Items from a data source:
'''
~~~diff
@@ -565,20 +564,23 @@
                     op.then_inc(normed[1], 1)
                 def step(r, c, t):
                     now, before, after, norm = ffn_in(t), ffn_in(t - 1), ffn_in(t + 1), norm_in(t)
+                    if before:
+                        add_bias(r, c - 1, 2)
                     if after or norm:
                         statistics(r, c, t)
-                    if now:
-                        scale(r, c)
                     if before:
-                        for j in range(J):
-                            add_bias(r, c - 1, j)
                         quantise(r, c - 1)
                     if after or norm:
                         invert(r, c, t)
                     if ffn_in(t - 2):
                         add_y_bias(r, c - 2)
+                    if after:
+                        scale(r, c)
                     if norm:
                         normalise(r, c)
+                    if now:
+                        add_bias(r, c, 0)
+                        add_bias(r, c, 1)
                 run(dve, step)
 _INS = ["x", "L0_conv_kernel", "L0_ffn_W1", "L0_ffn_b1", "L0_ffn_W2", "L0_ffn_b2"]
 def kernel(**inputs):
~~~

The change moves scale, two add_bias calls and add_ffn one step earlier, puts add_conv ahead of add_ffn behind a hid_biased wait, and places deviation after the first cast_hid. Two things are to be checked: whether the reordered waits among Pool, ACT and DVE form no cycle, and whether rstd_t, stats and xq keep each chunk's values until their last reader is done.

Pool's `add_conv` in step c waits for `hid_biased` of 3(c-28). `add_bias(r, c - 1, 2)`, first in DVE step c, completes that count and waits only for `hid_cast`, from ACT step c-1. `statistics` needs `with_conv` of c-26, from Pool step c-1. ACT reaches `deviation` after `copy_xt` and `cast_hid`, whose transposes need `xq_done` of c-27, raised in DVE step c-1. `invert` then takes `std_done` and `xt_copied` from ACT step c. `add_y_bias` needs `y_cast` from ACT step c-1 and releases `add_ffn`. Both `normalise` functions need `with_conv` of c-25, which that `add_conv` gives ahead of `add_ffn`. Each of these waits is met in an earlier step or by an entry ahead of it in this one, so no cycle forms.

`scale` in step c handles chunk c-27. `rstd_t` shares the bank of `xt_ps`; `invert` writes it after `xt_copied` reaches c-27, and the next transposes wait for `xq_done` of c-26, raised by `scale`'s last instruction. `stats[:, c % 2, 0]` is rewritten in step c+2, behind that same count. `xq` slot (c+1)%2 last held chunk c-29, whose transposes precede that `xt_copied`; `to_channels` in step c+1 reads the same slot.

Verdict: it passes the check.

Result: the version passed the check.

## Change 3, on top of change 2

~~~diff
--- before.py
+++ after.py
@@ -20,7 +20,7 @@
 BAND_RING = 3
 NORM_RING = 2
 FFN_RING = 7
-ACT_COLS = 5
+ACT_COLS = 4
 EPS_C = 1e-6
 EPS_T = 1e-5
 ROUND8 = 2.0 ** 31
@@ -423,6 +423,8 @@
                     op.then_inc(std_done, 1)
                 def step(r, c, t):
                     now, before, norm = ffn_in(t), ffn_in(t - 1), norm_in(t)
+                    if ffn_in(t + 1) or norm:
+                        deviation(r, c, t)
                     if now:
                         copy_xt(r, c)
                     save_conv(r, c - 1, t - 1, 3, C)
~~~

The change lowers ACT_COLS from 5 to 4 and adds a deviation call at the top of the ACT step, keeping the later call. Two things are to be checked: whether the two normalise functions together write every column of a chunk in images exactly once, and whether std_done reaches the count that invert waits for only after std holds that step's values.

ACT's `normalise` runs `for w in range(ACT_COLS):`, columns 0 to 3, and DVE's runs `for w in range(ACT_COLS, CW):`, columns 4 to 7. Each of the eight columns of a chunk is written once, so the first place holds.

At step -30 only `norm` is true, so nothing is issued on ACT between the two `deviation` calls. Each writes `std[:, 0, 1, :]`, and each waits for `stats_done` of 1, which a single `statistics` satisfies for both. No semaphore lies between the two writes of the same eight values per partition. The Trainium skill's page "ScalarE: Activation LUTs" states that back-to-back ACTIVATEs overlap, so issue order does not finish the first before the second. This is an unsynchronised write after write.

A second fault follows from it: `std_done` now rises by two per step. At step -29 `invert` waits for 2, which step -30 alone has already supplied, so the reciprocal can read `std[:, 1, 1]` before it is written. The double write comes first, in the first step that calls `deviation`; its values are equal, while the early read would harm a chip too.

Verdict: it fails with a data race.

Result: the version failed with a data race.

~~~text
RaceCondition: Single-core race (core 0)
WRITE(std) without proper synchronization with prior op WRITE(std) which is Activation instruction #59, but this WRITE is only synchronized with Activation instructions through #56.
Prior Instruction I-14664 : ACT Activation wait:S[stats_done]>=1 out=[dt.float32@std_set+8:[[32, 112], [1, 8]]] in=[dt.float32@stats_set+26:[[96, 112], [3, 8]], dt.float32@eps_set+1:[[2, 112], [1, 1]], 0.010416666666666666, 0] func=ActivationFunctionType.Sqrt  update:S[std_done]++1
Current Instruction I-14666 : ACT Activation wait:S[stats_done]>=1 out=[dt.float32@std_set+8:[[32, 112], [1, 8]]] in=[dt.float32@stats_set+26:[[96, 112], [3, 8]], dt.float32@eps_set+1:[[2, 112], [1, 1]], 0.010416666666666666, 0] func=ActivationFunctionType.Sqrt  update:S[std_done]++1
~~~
'''
#### WORK REQUEST:
Find each line in the data above with the word "whose", then copy it.

#### EXERCISE RESPONSE:
Pool's `add_conv` in step c waits for `hid_biased` of 3(c-28). `add_bias(r, c - 1, 2)`, first in DVE step c, completes that count and waits only for `hid_cast`, from ACT step c-1. `statistics` needs `with_conv` of c-26, from Pool step c-1. ACT reaches `deviation` after `copy_xt` and `cast_hid`, whose transposes need `xq_done` of c-27, raised in DVE step c-1. `invert` then takes `std_done` and `xt_copied` from ACT step c. `add_y_bias` needs `y_cast` from ACT step c-1 and releases `add_ffn`. Both `normalise` functions need `with_conv` of c-25, which that `add_conv` gives ahead of `add_ffn`. Each of these waits is met in an earlier step or by an entry ahead of it in this one, so no cycle forms.
`scale` in step c handles chunk c-27. `rstd_t` shares the bank of `xt_ps`; `invert` writes it after `xt_copied` reaches c-27, and the next transposes wait for `xq_done` of c-26, raised by `scale`'s last instruction. `stats[:, c % 2, 0]` is rewritten in step c+2, behind that same count. `xq` slot (c+1)%2 last held chunk c-29, whose transposes precede that `xt_copied`; `to_channels` in step c+1 reads the same slot.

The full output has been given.